Bottles

CO2 Recapture: Promoting a Better World & Better Beer

April 22nd, 2022

Environmental sustainability initiatives promise a better world and in the case of CO2 recapture, that also means better tasting beer. 

For the past two years, Trillium has implemented carbon recapture technology to not just reduce greenhouse gas emissions, but to enhance the quality and taste of Trillium beverages. 

Carbon dioxide (CO2) is both a byproduct of the fermentation process and necessary for carbonation – it’s what gives beer its fizz. So the brewing process is a natural fit for a circular CO2 economy, where brewers can capture their own CO2 and utilize it in the carbonation process, greatly reducing or in some cases eliminating the need to buy CO2 from other industries and ensuring fermentation CO2 is the only CO2 in the beverage. As a result, the beer is cleaner all around: for the environment and for the beer drinker. 

“In addition to the sustainability improvements to our business, we conducted several blind sensory panels to demonstrate the gain in quality of carbonation across a range of styles. Commercially available ‘beverage grade’ CO2 almost always contains other volatile organic compounds that can have negative effects on a finished product. Our sensory panels consistently chose the captured gas as the preferred sample for both flavor and aroma,” says Burke Dignam, Director of Quality and Innovation at Trillium.

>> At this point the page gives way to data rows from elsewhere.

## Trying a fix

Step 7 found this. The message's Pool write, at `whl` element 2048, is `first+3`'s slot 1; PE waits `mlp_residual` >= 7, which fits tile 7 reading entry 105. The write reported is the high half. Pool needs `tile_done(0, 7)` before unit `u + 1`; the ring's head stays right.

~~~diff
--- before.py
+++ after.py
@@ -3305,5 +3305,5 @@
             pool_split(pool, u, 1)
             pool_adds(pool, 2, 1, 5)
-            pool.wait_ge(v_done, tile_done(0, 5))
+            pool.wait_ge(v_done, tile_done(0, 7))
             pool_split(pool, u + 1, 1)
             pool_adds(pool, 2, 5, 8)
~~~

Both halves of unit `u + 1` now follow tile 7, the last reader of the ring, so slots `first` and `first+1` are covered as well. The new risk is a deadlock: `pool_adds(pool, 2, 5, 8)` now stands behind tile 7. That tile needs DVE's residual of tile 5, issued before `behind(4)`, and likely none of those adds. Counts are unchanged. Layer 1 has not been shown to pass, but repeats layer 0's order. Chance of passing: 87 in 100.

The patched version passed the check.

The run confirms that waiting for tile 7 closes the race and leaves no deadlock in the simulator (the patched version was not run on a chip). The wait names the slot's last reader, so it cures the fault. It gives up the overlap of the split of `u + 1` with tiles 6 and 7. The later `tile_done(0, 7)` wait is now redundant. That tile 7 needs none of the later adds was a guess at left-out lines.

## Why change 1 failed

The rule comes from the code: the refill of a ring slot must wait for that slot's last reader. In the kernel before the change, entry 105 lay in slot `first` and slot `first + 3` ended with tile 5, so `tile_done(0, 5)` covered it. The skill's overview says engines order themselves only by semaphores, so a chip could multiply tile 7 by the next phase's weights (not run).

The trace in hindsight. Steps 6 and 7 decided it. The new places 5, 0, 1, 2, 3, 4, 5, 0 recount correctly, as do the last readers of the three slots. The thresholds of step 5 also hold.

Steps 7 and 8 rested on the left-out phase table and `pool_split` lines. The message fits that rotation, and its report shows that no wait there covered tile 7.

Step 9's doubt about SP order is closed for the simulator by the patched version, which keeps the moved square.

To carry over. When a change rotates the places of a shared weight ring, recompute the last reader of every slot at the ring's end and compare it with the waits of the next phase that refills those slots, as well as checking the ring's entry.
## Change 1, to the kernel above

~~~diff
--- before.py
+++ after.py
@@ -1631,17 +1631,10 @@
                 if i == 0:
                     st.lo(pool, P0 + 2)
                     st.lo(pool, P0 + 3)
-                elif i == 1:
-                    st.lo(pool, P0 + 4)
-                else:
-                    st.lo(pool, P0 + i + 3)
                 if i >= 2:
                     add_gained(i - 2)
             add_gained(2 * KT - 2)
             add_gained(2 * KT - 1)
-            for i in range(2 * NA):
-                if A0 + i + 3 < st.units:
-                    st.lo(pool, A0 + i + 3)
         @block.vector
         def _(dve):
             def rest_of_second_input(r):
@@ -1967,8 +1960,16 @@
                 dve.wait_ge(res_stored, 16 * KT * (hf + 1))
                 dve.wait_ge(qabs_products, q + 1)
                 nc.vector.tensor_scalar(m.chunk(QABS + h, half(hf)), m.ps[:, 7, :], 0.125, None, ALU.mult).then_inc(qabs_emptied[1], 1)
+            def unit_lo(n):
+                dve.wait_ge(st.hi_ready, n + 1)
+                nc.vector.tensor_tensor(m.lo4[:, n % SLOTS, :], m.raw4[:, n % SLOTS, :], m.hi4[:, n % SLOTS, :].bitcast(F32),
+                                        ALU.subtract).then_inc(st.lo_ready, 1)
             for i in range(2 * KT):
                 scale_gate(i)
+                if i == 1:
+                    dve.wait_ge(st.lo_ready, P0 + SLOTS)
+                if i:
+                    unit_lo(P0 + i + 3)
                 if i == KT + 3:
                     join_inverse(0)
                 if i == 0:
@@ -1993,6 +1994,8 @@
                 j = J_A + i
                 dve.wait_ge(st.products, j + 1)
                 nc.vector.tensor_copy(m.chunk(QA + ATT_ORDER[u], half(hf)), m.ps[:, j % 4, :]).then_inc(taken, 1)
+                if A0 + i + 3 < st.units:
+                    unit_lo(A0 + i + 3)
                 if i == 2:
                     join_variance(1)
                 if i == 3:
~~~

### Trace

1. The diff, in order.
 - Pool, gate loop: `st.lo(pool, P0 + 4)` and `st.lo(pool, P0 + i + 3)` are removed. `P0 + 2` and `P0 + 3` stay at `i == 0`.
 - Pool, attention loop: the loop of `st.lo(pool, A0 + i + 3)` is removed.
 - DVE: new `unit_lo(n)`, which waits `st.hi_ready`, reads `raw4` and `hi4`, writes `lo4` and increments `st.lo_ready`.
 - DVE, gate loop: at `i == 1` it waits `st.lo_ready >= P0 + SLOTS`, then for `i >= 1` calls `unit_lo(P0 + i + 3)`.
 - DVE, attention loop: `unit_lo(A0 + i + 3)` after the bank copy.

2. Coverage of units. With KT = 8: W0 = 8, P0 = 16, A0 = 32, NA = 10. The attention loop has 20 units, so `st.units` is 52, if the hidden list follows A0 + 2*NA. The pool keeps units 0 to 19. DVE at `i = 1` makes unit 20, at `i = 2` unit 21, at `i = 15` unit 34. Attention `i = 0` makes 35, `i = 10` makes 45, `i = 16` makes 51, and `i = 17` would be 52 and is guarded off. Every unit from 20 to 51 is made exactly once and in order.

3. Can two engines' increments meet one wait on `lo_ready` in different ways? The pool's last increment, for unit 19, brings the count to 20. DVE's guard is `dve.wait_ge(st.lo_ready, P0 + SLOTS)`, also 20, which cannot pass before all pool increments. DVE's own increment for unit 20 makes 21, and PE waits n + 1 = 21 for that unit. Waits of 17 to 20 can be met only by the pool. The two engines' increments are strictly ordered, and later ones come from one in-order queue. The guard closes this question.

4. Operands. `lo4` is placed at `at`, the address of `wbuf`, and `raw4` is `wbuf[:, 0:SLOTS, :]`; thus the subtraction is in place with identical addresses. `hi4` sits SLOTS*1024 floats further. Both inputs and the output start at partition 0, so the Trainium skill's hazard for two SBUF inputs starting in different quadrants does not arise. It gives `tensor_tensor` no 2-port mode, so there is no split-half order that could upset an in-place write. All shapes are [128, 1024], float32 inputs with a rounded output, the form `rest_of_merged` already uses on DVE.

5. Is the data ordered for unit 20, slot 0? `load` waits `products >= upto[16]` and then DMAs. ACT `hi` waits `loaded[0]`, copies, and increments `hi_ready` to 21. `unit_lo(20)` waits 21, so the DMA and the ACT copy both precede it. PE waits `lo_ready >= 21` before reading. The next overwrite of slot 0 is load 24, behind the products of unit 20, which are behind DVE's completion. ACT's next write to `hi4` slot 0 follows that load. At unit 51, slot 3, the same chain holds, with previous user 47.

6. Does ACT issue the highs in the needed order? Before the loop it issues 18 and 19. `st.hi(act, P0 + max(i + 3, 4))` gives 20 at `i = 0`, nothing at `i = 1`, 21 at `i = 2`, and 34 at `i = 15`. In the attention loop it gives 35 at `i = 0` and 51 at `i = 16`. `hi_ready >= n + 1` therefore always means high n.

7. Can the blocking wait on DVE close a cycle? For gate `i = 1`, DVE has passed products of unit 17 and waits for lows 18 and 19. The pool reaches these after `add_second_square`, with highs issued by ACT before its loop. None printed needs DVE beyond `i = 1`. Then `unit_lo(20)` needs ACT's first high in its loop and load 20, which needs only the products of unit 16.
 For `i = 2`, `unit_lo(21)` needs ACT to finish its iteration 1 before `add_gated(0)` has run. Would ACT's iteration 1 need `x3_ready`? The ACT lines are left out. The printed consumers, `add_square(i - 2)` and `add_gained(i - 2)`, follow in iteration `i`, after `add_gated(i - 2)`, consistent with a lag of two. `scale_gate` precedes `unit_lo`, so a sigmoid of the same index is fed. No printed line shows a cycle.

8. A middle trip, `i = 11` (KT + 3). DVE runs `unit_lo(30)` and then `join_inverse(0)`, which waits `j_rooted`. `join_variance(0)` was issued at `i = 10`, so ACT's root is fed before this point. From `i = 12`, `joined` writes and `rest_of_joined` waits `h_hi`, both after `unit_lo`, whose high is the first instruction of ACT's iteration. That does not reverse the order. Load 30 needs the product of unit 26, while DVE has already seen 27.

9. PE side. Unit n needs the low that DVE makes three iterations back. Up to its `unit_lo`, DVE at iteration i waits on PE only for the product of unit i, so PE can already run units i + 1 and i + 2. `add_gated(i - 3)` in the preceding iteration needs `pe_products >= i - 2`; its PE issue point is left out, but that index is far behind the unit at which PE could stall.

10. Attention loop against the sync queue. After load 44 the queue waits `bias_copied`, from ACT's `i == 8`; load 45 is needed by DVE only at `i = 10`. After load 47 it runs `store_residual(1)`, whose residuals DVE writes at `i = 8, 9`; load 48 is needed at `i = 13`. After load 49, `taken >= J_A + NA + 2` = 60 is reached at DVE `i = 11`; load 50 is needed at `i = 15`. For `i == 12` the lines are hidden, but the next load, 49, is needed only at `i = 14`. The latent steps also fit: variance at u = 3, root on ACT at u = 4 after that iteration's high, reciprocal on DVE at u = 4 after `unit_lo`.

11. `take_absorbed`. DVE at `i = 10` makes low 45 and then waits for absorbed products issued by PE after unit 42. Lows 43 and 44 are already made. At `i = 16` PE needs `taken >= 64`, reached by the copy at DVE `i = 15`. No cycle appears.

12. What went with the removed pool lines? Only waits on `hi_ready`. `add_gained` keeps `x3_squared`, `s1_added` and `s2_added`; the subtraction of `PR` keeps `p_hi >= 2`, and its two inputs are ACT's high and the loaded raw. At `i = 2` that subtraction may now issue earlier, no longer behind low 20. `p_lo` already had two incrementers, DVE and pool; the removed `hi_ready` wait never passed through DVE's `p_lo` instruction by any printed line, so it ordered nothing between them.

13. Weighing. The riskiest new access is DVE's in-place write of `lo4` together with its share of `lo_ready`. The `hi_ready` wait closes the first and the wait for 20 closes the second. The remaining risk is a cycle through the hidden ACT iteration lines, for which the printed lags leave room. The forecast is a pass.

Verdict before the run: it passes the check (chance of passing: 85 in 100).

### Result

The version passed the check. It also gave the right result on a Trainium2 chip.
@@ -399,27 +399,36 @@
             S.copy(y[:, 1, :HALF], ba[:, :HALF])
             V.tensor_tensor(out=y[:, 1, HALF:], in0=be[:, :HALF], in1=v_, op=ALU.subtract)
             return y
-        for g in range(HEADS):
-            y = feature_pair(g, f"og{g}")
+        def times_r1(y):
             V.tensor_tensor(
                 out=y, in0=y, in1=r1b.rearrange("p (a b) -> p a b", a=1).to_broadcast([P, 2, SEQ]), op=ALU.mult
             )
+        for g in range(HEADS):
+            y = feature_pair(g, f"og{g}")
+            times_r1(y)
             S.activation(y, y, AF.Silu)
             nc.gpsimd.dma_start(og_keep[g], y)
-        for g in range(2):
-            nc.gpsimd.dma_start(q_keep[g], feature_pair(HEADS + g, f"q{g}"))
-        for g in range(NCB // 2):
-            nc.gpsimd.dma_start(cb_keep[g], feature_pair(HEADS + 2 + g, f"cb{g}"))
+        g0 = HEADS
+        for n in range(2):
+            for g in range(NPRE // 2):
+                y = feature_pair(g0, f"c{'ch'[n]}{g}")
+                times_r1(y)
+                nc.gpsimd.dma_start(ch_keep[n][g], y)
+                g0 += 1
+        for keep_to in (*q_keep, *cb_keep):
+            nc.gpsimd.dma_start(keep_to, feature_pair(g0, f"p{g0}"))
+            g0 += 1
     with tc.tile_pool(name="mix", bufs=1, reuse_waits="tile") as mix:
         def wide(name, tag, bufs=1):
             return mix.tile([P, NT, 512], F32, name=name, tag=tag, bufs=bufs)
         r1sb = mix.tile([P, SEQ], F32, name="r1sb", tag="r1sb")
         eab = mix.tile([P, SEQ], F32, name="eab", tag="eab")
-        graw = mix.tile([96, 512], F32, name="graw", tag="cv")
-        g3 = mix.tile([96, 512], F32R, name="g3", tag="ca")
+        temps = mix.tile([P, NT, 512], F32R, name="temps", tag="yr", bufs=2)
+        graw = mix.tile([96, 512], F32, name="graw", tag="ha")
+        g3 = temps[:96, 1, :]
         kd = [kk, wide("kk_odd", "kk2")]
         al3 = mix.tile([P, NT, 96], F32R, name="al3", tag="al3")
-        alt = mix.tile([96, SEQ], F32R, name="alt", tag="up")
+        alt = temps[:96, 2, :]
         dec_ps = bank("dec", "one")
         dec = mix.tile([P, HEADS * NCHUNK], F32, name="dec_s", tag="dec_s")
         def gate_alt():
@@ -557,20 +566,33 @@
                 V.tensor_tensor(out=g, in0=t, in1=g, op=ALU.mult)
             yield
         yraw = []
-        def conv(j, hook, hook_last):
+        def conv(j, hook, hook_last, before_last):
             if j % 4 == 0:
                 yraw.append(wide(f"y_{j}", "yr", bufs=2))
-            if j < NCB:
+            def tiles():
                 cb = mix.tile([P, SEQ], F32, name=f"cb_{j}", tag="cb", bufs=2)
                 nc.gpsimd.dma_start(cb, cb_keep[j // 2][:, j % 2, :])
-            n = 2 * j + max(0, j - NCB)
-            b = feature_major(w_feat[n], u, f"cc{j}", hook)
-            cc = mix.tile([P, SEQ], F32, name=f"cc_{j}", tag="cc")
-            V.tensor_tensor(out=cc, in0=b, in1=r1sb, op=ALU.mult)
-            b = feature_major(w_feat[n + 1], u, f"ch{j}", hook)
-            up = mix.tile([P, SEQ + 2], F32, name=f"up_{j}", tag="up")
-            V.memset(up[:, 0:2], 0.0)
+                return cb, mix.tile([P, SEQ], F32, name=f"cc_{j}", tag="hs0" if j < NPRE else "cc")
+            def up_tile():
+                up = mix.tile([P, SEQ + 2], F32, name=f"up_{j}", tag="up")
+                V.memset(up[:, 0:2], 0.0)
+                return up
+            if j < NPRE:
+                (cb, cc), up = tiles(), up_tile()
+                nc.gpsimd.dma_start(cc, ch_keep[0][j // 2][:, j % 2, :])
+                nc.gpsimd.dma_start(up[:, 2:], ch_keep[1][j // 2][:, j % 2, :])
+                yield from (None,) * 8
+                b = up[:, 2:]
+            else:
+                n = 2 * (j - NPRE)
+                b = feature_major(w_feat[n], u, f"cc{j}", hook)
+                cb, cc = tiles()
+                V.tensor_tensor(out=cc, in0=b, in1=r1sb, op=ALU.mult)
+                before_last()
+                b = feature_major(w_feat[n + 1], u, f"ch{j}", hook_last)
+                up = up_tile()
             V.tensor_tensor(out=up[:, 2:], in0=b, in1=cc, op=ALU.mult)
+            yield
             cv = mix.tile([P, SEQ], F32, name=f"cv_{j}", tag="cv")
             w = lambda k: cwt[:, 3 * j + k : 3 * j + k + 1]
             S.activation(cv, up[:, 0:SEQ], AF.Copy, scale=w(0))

Since 2019, Trillium has been working with Earthly Labs and their machine CiCi® - shorthand for “carbon capture”-- to reduce emissions, while lowering costs to create new market opportunities for smaller breweries to operate in the circular CO2 economy. Ensuring a robust process in a production scale environment was important to guarantee performance that can be repeated at craft brewers across the globe, not to mention, could be part of Trillium’s other initiatives as well. 

Earthly Labs

“We’ve continued to improve on the system with Earthly Labs, to meet the reality of how a brewery like ours operates. We’re excited to commission a system where we’re able to repackage CO2 into small cylinders for our own taprooms. Maybe at some point we’ll use it in our future greenhouses or even in our culinary program,” says JC Tetreault, Founder at Trillium.

Trillium projects it will reclaim around 200,000 pounds of CO2 per year. Trapping mid-fermentation C02 and topping up with the reclaimed CO2 ensures that 100% of the carbonation in every Trillium beer can be fermentation based. The company has begun filling bottles with reclaimed CO2 and using it in our draft systems at each location, closing the circle by ensuring only fermentation based CO2 in beverages.

For Trillium, it fits right into the desire to manage both sustainability efforts and costs, while delivering on the best quality and taste possible.